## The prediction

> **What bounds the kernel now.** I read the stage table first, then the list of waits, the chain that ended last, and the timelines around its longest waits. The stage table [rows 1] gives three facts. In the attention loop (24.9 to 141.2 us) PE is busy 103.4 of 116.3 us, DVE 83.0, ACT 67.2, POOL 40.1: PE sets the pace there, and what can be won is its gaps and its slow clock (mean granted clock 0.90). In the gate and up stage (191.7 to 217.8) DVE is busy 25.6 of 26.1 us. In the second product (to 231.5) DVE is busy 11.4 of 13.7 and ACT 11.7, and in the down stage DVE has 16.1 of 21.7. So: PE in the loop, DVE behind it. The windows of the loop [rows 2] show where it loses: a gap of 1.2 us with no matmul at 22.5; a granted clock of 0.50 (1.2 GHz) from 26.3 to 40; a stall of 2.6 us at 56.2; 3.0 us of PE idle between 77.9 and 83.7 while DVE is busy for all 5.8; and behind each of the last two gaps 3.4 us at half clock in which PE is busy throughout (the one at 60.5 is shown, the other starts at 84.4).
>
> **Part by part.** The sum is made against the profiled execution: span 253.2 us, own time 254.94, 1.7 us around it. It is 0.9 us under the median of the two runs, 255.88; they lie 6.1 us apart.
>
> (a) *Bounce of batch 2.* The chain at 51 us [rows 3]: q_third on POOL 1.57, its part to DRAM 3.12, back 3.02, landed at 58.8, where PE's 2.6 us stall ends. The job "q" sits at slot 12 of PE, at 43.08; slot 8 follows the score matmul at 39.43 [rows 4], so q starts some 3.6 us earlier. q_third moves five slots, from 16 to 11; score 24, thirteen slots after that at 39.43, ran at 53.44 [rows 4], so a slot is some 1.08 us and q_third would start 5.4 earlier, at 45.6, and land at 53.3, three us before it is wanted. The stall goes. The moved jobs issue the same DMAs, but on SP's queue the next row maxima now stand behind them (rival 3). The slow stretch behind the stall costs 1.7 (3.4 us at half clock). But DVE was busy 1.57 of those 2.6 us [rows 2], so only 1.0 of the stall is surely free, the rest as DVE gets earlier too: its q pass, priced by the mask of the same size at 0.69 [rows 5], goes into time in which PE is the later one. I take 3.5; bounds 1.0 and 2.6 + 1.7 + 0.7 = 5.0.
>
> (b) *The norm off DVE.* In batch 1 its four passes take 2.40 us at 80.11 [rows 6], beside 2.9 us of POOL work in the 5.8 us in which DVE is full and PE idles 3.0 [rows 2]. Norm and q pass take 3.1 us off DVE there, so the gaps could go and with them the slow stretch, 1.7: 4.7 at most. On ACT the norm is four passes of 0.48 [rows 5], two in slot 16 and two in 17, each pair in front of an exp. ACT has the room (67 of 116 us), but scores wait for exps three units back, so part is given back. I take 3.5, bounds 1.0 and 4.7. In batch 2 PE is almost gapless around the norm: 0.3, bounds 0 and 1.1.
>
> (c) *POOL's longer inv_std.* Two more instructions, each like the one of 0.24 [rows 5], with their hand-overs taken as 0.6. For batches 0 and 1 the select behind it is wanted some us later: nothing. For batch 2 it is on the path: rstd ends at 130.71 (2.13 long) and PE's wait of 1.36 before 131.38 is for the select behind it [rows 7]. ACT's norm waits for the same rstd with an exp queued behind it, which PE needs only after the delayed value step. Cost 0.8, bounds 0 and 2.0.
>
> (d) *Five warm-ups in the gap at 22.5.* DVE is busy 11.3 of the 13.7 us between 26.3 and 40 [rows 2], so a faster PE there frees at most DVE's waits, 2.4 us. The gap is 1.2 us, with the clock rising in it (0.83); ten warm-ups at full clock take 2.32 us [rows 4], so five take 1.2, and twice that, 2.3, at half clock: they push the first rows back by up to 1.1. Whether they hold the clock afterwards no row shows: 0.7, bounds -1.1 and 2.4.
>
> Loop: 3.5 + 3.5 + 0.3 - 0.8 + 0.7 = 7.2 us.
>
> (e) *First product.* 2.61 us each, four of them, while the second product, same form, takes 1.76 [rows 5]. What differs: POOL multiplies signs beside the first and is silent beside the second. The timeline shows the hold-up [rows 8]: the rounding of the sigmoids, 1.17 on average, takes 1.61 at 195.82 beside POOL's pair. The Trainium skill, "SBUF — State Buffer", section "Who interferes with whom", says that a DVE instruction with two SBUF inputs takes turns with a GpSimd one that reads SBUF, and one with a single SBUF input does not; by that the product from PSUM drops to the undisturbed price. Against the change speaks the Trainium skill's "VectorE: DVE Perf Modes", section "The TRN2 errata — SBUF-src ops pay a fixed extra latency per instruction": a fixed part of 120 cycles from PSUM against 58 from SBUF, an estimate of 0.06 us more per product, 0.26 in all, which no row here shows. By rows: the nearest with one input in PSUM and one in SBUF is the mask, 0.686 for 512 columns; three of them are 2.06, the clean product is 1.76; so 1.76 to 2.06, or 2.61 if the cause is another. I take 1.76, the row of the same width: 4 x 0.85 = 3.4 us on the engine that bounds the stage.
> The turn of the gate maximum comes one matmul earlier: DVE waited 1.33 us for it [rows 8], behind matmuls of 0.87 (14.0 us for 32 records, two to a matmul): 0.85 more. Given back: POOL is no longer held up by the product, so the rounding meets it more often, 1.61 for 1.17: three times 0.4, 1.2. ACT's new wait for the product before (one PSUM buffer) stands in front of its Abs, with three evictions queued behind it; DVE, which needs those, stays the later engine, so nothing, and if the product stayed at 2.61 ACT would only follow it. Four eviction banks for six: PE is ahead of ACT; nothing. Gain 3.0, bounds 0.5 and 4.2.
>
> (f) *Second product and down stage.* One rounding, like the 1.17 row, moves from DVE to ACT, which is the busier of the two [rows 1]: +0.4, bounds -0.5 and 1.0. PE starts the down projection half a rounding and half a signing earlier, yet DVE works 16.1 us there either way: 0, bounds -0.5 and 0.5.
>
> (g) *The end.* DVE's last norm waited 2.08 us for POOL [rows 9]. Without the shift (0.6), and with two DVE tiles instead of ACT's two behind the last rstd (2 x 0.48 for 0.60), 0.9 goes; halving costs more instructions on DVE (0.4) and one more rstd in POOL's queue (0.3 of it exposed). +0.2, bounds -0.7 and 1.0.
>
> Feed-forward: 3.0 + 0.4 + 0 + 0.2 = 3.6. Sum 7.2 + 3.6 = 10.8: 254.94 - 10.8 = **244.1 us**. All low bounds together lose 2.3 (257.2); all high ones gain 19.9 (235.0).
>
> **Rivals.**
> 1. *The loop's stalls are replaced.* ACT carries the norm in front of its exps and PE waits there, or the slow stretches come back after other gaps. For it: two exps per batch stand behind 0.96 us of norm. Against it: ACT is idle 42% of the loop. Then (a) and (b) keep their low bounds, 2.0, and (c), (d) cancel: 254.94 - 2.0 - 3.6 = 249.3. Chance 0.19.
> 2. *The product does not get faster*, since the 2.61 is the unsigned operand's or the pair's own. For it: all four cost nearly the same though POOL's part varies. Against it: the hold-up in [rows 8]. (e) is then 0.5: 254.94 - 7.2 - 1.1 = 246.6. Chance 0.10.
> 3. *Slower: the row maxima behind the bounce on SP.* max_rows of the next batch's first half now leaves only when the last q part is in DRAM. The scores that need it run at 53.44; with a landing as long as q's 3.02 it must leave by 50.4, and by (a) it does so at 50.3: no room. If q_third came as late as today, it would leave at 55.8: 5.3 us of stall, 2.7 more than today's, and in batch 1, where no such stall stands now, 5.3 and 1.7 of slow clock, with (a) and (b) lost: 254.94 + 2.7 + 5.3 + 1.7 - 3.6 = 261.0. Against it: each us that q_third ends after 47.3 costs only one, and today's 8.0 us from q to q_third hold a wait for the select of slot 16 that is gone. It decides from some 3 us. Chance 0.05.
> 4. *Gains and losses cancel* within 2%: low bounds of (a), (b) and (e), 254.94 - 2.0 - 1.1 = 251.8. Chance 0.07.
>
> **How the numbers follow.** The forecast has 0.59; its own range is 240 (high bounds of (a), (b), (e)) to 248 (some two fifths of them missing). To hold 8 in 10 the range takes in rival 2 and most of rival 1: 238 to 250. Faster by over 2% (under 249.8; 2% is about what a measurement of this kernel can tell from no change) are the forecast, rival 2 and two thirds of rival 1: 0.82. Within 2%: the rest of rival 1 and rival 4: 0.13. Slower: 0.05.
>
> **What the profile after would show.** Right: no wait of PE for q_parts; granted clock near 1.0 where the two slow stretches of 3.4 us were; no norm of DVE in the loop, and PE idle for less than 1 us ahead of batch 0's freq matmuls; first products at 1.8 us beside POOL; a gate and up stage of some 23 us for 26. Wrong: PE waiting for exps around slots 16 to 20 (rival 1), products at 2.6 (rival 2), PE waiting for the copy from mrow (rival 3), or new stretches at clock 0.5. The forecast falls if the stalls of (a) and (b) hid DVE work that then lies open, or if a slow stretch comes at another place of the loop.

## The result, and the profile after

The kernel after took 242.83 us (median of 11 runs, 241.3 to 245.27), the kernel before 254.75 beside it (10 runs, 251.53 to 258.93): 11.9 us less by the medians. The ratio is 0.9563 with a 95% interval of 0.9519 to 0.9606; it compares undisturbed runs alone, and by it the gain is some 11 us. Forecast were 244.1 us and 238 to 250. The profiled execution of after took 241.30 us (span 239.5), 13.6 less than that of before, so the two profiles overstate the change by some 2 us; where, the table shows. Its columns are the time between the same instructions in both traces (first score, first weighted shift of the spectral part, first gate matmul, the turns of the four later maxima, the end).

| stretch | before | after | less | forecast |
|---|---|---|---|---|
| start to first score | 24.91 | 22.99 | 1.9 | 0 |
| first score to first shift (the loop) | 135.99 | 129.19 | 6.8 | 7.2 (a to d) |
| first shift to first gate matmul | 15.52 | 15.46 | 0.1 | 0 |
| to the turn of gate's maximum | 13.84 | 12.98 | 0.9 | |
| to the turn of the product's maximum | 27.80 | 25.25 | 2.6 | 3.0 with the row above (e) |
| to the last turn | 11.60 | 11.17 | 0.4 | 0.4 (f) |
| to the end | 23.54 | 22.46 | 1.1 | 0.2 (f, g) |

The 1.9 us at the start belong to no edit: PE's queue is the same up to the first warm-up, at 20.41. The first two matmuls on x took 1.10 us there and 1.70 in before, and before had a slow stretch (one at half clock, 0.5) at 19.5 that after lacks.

• • • • •

» TASK STATEMENT: Your answer should be each line from the entries that includes the string "ahead".

» SOLUTION TO THIS TASK:
> The turn of the gate maximum comes one matmul earlier: DVE waited 1.33 us for it [rows 8], behind matmuls of 0.87 (14.0 us for 32 records, two to a matmul): 0.85 more. Given back: POOL is no longer held up by the product, so the rounding meets it more often, 1.61 for 1.17: three times 0.4, 1.2. ACT's new wait for the product before (one PSUM buffer) stands in front of its Abs, with three evictions queued behind it; DVE, which needs those, stays the later engine, so nothing, and if the product stayed at 2.61 ACT would only follow it. Four eviction banks for six: PE is ahead of ACT; nothing. Gain 3.0, bounds 0.5 and 4.2.
> **What the profile after would show.** Right: no wait of PE for q_parts; granted clock near 1.0 where the two slow stretches of 3.4 us were; no norm of DVE in the loop, and PE idle for less than 1 us ahead of batch 0's freq matmuls; first products at 1.8 us beside POOL; a gate and up stage of some 23 us for 26. Wrong: PE waiting for exps around slots 16 to 20 (rival 1), products at 2.6 (rival 2), PE waiting for the copy from mrow (rival 3), or new stretches at clock 0.5. The forecast falls if the stalls of (a) and (b) hid DVE work that then lies open, or if a slow stretch comes at another place of the loop.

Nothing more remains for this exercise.